Respons alamiah tubuh Mark Lee yang terlalu tenang tidak dapat dia pahami.
Bagaimana pun, mereka sedang mendiskusikan strategi penyerangan. Mark seharusnya merasakan gelenyar rasa takut, cemas, gusar. Dan anehnya, gelenyar itu tidak ada. Dia sama kosongnya seperti saat menginterogasi Sangyi dengan kekejaman yang dia tidak tahu mampu dia lakukan.
Mark memikirkan Aru, mengingat-ingat monster macam apa dia. Iblis yang tampan, dengan sudut-sudut wajah yang lembut. Pakaian bersih bebas noda. Mulut yang terbuka, tertawa. Aru bahkan tertawa setelah mengeksekusi seseorang. Aru menikmatinya. Namun, tawa itu tidak bisa lagi mempengaruhi Mark sekarang. Barangkali bukan hanya Jisung yang berubah.
Mark mendapati dirinya bersemangat menanti Jeno membeberkan informasinya.

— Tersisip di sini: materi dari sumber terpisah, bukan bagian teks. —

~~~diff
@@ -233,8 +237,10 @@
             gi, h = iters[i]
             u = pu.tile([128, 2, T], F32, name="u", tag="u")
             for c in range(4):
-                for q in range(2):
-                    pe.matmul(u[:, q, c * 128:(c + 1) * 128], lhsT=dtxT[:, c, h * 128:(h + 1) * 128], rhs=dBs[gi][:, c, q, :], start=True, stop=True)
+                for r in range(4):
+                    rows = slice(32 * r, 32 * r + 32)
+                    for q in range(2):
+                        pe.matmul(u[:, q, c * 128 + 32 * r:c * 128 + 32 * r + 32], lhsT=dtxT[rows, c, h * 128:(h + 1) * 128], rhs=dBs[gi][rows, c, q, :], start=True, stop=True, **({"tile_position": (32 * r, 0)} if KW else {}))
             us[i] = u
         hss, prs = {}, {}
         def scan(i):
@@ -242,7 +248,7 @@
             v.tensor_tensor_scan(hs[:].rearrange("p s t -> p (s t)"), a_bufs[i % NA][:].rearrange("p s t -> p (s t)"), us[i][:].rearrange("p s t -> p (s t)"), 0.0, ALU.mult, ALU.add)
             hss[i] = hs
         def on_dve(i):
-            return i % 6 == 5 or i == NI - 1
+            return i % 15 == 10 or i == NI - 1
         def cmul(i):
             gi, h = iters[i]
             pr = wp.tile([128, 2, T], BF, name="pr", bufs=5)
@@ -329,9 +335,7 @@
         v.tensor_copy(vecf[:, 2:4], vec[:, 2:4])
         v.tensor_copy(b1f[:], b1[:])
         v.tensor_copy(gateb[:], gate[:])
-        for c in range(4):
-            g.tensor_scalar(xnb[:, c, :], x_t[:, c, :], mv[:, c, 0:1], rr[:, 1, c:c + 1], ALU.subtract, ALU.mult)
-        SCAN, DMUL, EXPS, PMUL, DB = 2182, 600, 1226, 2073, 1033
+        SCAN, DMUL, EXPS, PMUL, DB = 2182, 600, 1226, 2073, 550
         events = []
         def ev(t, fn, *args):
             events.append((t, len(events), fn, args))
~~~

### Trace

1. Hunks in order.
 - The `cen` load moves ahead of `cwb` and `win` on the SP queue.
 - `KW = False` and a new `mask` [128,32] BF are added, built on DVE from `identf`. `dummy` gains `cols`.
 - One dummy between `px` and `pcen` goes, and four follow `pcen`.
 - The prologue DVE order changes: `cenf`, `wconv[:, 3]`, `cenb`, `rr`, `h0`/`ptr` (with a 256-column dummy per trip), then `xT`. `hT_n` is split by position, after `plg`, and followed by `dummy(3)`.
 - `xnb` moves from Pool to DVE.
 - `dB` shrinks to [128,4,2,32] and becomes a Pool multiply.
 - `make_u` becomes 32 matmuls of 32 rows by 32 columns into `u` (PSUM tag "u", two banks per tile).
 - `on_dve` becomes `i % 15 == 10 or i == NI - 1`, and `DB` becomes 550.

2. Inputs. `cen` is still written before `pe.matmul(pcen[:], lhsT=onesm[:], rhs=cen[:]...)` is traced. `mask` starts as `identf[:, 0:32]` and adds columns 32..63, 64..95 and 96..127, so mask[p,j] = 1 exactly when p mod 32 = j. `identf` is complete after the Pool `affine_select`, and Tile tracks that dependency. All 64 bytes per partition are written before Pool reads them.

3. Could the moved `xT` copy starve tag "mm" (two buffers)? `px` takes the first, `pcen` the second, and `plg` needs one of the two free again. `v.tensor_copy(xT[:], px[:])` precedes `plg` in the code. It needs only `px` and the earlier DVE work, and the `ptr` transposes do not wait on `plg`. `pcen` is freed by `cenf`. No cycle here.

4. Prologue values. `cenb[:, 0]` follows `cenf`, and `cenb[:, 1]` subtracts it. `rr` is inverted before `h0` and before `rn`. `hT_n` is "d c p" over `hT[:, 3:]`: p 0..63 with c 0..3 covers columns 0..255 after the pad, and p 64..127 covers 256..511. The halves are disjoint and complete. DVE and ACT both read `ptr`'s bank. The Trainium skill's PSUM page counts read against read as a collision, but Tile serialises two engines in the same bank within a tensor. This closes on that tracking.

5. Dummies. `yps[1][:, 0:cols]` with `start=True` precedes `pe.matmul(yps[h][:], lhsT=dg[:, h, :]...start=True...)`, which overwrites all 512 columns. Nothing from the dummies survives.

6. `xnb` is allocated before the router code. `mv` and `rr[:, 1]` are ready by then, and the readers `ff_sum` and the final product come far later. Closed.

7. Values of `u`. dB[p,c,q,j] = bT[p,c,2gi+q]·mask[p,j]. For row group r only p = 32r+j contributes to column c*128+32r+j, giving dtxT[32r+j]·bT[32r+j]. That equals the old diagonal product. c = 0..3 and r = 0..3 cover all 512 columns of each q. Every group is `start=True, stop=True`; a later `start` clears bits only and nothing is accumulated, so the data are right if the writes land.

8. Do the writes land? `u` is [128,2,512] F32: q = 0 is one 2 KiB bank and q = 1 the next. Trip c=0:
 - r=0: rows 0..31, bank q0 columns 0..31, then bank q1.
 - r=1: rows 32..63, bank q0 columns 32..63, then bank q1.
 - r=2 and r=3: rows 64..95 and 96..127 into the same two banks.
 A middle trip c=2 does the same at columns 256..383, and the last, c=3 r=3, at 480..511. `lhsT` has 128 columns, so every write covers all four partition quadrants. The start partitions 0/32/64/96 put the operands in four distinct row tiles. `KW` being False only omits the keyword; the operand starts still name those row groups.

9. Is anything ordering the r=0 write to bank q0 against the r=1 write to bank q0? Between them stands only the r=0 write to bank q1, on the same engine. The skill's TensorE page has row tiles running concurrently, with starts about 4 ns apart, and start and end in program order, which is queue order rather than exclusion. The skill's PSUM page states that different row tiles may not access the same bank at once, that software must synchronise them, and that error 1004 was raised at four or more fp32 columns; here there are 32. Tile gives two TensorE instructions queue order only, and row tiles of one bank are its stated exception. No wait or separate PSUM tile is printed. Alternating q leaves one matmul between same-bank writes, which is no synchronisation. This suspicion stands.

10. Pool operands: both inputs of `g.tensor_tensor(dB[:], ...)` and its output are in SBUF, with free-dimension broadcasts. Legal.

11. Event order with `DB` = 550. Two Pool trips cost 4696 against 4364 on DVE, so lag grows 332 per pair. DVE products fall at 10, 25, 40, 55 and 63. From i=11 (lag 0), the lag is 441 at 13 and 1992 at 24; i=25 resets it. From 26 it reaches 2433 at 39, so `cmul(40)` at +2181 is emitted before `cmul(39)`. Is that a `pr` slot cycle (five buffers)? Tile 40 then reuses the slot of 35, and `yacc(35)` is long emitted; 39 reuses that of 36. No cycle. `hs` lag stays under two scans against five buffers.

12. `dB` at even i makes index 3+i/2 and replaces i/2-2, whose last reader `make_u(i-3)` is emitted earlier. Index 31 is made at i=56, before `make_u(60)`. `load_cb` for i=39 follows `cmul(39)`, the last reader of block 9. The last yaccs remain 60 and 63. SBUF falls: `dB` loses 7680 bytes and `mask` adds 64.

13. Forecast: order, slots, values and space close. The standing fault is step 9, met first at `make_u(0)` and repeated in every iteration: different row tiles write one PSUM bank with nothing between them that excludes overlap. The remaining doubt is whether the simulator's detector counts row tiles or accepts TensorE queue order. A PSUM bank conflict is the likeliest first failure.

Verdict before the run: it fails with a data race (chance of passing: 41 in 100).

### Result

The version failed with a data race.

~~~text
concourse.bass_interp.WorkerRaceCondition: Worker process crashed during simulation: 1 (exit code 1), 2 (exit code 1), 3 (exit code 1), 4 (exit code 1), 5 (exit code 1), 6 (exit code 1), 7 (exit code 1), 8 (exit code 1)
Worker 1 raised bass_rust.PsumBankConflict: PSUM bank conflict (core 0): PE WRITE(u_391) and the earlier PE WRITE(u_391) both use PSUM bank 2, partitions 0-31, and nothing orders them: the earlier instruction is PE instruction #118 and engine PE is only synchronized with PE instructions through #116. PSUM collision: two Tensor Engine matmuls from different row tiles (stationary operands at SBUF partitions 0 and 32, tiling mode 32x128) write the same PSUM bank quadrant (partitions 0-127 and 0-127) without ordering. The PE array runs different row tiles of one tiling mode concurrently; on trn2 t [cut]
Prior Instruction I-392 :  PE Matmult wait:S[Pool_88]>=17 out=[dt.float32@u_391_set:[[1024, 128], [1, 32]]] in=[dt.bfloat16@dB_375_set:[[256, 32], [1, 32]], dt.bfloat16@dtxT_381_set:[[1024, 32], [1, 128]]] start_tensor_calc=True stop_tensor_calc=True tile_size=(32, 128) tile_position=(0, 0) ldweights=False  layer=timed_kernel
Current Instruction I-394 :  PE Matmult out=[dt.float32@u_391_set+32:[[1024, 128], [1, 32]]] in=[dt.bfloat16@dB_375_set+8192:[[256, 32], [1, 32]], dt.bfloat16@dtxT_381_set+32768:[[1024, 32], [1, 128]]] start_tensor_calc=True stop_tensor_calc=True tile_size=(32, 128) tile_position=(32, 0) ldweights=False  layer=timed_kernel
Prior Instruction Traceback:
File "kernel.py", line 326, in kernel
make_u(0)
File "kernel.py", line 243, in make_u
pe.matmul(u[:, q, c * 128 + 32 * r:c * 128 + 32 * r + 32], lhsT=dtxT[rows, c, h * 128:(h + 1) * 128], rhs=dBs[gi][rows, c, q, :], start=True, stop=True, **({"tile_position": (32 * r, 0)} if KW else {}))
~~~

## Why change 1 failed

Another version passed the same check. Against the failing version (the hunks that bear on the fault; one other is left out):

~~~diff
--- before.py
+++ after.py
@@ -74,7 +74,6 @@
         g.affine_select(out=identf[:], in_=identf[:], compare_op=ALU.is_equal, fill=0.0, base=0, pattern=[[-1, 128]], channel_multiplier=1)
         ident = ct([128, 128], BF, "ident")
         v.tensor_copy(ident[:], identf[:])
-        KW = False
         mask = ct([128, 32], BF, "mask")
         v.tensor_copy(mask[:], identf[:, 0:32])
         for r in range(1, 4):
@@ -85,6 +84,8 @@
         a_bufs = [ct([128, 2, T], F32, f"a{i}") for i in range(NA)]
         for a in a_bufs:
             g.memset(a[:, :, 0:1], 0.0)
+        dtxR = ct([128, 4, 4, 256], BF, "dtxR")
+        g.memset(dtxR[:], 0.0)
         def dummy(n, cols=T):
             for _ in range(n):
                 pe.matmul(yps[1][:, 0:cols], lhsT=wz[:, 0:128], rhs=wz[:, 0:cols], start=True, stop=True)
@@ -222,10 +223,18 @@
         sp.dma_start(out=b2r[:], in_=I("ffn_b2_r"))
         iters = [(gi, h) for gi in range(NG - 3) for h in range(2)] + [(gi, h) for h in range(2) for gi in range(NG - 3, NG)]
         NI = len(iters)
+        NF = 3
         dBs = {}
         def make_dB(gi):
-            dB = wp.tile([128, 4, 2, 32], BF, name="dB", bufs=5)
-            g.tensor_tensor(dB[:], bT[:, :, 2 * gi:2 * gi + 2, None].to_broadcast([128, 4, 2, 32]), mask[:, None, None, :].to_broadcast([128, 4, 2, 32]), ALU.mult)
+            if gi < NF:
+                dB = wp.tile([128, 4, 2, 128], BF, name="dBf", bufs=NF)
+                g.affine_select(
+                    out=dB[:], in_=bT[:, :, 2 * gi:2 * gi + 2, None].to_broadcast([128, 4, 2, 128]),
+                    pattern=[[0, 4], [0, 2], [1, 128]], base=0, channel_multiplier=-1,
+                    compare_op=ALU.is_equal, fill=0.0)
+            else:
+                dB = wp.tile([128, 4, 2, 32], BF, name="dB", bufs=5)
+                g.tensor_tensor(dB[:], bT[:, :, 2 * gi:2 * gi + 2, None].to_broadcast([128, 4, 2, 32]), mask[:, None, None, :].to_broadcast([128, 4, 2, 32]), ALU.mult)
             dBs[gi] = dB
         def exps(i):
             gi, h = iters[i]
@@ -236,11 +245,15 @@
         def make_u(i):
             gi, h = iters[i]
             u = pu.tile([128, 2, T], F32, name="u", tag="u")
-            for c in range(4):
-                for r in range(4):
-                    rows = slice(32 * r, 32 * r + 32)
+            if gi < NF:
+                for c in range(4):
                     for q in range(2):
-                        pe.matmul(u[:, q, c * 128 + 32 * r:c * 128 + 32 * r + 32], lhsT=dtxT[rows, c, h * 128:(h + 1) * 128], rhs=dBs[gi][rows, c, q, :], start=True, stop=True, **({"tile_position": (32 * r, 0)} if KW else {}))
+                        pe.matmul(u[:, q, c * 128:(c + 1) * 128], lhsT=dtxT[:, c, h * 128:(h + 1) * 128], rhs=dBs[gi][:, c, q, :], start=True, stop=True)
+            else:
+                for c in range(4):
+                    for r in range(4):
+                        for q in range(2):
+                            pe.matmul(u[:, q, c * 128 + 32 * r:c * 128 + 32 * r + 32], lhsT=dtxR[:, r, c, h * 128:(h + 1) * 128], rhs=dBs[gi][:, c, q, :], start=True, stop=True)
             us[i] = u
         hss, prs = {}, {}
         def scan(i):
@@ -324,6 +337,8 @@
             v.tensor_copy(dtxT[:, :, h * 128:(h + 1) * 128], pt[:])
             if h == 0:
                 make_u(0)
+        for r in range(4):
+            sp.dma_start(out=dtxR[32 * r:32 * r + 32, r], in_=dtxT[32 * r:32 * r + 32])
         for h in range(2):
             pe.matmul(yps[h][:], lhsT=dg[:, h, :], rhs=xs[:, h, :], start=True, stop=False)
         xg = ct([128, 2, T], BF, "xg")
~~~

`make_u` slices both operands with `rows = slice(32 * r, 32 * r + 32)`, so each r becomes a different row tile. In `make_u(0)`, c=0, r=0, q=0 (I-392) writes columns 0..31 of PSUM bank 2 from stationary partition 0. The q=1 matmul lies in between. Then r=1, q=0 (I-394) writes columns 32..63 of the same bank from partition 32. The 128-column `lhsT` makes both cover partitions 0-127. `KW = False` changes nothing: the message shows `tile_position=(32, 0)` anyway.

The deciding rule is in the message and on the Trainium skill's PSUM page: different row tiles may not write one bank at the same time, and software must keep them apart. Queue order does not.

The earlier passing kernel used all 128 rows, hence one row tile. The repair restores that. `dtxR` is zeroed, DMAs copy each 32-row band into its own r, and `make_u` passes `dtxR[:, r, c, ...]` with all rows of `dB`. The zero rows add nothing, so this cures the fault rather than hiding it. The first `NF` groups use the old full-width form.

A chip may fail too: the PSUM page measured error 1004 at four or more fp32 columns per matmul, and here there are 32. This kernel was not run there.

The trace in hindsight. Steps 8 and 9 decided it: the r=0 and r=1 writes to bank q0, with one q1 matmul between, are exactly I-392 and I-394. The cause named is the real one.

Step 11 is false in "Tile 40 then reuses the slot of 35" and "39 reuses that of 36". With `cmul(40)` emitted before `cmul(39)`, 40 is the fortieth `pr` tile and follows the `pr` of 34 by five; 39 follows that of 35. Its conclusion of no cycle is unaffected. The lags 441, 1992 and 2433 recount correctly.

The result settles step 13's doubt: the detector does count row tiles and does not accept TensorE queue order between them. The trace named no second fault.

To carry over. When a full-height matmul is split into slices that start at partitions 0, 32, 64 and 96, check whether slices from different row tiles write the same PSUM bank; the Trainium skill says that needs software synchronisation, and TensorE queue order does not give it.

Mata Jeno masih fokus ke jalanan, mengemudi dengan lancar menuju rumah. "Zeny punya dua tempat parkir."
"Dua一apa maksudmu?"
"Perhatiin tata letak bangunannya, Mark-hyung. Zeny berbatasan langsung sama jalan raya, dan tempat itu nggak cuma dikunjungi anak SMA. Pertama kali Renjun ngajak aku ke situ, aku nggak kebagian tempat parkir karena tempat parkir utama penuh sama mahasiswa yang juga naik mobil."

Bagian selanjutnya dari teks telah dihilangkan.